The autoinjector looks so neat, in fact, that a picture of it was featured in
the hip, new technology magazine Wired. "I thought it was a wild-looking
device," says David Jacobs, editor of Wired's "Fetish" section, where the
magazine promoted the product under the heading "Kill Migranes"--spelling error
and all. Jacobs discovered Imitrex when a Wired employee who suffers from
migraines brought her autoinjector to work. "You have to have an eye for things
that just stand out," Jacobs says. "I look for diamonds in the rough."
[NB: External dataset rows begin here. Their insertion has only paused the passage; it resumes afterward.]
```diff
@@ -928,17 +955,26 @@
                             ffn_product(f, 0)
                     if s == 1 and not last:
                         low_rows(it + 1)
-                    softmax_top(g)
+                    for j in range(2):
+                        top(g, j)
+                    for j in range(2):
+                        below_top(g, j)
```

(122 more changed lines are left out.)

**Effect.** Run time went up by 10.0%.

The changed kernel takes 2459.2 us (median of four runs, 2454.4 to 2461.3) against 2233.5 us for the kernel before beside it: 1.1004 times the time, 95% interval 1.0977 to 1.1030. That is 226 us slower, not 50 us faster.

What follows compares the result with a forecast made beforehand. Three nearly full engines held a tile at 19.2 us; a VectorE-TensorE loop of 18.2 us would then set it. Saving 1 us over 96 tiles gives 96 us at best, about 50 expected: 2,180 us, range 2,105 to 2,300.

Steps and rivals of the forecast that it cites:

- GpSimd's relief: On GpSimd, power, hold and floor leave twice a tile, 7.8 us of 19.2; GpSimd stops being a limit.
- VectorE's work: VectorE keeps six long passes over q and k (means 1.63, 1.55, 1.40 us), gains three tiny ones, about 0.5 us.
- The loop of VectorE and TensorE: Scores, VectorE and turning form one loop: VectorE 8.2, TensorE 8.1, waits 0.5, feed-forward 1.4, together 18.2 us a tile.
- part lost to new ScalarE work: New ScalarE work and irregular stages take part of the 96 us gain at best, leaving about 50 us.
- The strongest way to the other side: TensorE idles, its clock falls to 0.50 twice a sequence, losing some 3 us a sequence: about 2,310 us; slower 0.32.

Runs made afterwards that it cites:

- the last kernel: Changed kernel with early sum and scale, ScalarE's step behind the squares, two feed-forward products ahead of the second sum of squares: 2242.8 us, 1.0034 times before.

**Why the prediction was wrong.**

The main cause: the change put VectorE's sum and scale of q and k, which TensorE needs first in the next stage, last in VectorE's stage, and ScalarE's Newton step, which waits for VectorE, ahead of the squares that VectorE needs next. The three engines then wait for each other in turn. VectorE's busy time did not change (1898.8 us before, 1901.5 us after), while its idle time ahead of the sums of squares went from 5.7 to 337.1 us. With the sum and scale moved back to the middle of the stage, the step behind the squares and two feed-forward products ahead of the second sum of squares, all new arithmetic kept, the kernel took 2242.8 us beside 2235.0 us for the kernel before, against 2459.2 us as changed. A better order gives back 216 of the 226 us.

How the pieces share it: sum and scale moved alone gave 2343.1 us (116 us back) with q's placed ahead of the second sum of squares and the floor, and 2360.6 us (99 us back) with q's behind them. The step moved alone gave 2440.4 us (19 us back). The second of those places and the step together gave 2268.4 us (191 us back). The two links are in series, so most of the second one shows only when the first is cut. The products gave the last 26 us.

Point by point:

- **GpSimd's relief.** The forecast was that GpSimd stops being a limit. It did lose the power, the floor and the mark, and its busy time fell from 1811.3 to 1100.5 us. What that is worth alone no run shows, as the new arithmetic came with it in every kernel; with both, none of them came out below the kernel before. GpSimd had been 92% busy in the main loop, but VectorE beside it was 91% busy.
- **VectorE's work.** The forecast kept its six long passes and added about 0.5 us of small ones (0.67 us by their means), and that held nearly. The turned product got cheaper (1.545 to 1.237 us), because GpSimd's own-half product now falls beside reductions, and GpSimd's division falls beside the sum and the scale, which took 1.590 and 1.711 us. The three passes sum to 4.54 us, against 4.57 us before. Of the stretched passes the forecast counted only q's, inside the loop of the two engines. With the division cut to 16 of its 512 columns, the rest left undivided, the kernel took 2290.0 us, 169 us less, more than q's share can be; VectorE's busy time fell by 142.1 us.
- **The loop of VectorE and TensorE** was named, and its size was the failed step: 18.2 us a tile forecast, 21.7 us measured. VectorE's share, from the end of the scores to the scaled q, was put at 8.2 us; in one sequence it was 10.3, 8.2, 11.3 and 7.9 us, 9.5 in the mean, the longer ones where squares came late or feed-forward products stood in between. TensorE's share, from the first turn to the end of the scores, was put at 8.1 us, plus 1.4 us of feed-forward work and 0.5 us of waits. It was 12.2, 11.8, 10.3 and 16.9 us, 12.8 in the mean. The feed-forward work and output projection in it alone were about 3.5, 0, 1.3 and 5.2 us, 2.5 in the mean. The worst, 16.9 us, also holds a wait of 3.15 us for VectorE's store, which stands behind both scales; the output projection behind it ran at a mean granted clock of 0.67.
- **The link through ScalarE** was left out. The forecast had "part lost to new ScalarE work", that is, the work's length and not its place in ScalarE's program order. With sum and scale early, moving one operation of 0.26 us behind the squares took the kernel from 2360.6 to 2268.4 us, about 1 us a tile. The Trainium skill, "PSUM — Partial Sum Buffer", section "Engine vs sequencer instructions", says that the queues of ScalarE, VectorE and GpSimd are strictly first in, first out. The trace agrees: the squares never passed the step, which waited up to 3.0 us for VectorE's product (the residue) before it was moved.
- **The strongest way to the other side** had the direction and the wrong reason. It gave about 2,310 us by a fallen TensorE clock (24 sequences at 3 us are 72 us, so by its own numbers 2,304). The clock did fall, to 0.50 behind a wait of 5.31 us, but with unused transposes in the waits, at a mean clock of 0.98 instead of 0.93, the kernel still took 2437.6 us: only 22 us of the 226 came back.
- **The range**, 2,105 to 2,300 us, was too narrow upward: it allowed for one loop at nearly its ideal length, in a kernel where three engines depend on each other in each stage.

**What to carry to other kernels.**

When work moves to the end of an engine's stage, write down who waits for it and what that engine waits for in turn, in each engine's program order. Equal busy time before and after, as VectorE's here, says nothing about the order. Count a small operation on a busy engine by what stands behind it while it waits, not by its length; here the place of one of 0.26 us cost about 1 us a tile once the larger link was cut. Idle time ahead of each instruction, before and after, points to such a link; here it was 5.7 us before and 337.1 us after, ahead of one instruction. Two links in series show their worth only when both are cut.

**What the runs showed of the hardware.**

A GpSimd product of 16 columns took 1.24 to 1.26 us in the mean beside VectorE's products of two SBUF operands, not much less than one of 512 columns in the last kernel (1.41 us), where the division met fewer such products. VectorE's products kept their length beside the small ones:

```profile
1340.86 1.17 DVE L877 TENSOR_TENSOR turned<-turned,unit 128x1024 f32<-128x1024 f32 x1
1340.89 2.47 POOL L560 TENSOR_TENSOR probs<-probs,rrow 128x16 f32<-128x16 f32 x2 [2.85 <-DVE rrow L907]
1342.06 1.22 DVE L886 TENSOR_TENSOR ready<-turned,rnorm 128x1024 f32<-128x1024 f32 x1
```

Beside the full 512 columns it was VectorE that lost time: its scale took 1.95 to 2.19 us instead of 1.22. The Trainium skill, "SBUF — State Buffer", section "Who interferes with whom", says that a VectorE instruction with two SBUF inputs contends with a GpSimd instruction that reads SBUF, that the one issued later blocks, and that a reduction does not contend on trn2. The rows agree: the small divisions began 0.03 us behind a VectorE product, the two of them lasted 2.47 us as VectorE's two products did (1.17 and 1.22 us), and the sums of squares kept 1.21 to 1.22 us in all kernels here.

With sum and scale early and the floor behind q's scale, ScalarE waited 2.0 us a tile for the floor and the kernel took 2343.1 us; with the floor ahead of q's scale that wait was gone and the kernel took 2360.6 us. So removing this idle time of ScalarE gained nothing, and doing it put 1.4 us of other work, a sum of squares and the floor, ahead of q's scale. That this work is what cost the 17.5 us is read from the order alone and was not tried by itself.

Unfortunately for readers of Wired, the magazine editors didn't look beyond
Glaxo's nifty packaging job. The autoinjector contains a six-milligram dose of
Imitrex, which has been associated with heart attacks, strokes, and other health
problems. Glaxo also recommends a second injection as soon as one hour after the
first if the migraine symptoms come back. And although the company suggests that
the first injection be given in a doctor's office, that decision is left to the
doctor's discretion. --Andrea Buffa
On the morning of Feb. 4, 1994, Dianne Riley joked nervously with her husband
and one of her four children about a dream she'd had the night before in which
someone had died. This wasn't a pleasant way to begin the day, because once
before Riley had actually forecast a death in this manner.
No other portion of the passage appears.